2. Two axes of inference-time scaling

  • Sequence length defines the number of tokens. This is seen in standard autoregressive large language models (LLMs), which have recently demonstrated strong chain-of-thought and reasoning capabilities from inference-time scaling.
  • Refinement steps defines the number of iterative steps that improve existing tokens without changing the sequence length. This is seen in standard score-based diffusion models, where more steps indicate fewer discretization errors in the numerical solver.

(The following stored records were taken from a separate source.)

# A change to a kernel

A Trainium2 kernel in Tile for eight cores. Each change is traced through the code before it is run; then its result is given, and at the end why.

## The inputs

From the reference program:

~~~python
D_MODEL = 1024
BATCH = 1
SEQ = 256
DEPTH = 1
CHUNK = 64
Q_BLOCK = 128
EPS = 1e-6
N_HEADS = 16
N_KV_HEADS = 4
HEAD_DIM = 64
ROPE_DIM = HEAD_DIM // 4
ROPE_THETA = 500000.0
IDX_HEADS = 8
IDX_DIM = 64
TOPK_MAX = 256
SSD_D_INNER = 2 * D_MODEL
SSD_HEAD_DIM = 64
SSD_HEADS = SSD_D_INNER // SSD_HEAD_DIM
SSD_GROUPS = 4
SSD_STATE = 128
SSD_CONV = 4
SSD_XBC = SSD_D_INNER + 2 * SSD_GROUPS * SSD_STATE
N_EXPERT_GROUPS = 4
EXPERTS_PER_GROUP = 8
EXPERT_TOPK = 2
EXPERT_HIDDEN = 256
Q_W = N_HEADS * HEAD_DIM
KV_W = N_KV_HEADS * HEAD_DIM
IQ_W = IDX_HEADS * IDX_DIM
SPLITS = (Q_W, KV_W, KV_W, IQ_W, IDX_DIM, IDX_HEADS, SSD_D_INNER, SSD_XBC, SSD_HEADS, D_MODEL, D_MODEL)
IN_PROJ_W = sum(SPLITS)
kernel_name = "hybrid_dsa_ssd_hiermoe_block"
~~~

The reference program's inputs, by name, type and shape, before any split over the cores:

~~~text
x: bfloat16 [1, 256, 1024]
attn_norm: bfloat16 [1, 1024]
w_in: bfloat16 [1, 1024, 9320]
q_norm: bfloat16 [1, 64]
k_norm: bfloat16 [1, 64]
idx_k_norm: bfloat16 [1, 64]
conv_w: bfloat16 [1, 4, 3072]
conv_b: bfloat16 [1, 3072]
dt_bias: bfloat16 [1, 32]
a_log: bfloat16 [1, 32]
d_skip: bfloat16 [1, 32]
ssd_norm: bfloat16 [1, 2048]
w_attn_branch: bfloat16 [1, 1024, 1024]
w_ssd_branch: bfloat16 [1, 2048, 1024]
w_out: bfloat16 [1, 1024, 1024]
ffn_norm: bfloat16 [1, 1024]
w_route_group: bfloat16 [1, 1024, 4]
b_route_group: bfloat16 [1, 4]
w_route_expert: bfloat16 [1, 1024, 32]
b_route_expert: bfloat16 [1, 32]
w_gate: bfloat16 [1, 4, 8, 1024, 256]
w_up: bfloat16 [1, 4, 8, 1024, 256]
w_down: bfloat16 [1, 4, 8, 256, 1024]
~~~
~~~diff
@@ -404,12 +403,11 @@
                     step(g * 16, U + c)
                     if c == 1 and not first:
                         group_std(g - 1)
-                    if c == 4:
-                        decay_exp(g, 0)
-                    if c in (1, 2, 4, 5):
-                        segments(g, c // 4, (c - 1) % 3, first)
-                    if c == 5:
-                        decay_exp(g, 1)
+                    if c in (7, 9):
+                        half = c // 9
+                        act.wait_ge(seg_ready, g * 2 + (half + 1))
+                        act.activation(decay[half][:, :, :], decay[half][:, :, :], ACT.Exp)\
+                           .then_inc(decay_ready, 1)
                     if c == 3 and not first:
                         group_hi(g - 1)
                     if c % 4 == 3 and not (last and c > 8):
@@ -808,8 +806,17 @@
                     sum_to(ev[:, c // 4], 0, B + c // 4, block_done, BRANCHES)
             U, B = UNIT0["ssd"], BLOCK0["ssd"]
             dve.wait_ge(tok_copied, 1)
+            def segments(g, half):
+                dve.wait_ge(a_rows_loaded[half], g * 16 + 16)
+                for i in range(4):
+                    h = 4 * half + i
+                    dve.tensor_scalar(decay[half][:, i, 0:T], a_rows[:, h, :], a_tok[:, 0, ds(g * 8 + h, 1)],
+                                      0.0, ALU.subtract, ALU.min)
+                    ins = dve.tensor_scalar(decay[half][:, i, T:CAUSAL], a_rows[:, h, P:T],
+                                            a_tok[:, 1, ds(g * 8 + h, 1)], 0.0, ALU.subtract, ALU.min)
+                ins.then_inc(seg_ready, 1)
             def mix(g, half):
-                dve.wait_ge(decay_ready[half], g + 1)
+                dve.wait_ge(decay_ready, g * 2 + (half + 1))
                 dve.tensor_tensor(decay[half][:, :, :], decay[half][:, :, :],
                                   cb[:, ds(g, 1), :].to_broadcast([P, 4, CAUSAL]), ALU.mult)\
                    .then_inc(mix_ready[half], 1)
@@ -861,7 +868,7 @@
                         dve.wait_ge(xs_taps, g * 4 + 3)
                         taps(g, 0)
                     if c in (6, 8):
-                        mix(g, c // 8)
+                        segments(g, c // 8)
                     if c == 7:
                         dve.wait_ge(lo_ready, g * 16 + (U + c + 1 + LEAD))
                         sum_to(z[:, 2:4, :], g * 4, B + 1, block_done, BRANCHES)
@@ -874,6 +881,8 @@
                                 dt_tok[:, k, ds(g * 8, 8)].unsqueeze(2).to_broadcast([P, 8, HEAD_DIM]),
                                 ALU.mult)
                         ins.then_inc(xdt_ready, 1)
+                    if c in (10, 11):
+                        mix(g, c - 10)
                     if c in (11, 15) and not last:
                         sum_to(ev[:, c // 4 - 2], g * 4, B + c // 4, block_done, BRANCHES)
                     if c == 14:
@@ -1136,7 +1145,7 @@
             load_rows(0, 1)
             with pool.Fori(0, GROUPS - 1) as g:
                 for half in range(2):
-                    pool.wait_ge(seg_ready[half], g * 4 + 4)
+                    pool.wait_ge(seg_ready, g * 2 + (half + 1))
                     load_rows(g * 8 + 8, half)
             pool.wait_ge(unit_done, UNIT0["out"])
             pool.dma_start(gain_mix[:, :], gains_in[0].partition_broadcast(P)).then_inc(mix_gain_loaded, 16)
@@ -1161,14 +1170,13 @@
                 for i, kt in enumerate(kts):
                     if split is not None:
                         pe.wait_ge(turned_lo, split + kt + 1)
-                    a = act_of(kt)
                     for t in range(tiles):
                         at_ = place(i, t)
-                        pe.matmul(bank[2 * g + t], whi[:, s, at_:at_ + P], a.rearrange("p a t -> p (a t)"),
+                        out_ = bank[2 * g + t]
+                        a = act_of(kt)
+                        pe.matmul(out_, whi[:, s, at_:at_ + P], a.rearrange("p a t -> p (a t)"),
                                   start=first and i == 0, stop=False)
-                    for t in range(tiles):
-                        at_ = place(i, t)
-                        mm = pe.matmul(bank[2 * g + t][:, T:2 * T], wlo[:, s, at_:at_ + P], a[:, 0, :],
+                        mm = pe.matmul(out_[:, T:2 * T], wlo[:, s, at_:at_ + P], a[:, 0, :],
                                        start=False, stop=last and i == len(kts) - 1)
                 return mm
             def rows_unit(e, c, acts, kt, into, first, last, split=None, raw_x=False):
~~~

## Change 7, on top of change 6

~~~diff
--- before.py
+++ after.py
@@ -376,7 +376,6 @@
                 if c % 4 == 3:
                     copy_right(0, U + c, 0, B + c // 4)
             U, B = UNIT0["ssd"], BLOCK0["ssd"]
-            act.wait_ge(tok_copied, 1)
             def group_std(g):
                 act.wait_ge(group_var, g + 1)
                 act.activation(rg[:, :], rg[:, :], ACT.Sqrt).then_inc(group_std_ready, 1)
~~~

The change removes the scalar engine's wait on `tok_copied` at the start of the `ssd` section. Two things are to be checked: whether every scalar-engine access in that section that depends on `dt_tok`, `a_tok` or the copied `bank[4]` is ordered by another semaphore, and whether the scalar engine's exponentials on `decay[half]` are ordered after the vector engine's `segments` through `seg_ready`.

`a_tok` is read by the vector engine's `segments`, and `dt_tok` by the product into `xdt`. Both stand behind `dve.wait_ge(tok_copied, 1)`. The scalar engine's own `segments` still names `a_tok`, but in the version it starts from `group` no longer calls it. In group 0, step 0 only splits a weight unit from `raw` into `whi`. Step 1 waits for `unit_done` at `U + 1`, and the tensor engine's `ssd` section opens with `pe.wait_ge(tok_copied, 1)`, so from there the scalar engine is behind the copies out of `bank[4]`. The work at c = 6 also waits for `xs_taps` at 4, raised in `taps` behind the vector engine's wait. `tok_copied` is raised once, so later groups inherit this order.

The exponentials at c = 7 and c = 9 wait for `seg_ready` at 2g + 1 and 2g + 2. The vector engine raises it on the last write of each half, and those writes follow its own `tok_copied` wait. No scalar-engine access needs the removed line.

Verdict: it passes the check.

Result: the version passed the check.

We note that the refinement process is not restricted to denoising alone; it is considered valid as long as the sequence length does not increase.

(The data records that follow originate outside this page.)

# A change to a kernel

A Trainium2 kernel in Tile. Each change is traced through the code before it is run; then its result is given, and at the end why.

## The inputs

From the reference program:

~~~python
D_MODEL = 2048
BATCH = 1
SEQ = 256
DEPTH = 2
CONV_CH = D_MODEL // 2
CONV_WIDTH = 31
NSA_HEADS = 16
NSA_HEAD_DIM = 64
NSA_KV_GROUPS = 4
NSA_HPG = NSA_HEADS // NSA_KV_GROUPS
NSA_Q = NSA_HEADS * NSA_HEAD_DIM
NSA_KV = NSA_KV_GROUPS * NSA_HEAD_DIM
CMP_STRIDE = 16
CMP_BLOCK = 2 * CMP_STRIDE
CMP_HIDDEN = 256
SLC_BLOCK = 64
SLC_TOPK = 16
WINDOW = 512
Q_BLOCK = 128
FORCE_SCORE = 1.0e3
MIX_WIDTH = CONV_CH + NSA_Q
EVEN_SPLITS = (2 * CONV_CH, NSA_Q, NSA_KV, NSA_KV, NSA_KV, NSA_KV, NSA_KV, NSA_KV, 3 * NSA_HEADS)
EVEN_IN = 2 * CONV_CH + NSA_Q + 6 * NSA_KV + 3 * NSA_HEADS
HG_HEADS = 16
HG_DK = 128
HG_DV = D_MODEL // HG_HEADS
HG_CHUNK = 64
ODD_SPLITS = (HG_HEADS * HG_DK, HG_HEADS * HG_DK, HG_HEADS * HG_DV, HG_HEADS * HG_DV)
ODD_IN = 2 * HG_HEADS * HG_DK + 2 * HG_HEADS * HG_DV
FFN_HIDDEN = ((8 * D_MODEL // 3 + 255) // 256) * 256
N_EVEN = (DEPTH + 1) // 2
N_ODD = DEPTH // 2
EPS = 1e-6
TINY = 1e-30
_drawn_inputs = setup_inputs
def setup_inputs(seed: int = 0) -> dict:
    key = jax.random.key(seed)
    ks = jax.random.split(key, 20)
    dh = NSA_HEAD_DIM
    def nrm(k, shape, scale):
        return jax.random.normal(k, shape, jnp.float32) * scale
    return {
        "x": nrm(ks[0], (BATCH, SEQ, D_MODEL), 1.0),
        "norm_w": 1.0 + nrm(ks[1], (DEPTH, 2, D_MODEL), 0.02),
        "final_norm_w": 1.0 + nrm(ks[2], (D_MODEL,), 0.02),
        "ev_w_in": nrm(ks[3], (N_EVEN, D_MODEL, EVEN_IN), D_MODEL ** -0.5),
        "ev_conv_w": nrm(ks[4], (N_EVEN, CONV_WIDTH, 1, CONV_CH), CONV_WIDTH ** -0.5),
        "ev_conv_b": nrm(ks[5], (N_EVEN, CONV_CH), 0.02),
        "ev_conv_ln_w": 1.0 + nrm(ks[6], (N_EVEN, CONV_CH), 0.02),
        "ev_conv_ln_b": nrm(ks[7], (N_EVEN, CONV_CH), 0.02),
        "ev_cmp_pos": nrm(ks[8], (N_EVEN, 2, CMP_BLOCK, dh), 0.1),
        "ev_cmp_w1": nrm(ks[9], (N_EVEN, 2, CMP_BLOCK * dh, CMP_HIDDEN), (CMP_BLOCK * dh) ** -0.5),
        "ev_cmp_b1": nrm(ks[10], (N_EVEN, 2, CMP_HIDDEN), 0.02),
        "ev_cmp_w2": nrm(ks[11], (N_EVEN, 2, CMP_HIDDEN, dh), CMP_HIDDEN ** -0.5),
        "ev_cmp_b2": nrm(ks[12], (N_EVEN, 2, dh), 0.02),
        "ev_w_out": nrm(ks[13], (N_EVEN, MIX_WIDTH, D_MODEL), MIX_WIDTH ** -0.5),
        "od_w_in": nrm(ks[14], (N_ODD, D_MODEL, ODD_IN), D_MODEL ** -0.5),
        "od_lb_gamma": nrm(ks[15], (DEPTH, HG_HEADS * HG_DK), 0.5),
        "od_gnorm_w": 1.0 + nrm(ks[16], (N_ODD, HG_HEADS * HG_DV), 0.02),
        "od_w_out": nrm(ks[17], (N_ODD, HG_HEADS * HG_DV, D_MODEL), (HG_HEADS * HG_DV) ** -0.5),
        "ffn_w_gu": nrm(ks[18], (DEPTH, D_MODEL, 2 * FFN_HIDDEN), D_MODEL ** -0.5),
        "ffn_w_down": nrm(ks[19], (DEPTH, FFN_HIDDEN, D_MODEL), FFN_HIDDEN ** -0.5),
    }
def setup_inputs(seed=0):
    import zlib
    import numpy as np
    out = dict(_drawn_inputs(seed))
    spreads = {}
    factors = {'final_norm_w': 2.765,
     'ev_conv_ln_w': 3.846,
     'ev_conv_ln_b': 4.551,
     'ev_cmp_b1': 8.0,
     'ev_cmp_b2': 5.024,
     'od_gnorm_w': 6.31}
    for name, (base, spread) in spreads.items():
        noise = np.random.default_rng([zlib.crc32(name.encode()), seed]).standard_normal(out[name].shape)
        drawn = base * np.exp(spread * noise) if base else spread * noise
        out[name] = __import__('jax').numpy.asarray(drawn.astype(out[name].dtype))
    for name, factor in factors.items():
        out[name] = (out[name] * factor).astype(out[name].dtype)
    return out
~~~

Not Scalable in either Sequence Length or Refinement Steps VAE, GAN, Normalizing Flows
Scalable in Sequence Length but not in Refinement Steps GPT, PixelCNN, MaskGiT, VAR
Scalable in Refinement Steps but not in Sequence Length Diffusion models, Energy-based models, Consistency models, Parallel non-linear equation solving for autoregressive models1
Scalable in both, with sequence length in the outer loop AR-Diffusion, Rolling diffusion, MAR, Blockwise parallel decoding2
Scalable in both, with refinement steps in the outer loop Diffusion Forcing3, Autoregressive distribution smoothing4
    1. This uses an iterative approach to sample from all the tokens in parallel, despite being trained with autoregressive objectives.
    2. Applies "predict, verify, accept" as part of the refinement process.
    3. Trains with independent per-token noise levels, enabling global iterative optimization of the entire sequence while maintaining causal dependencies.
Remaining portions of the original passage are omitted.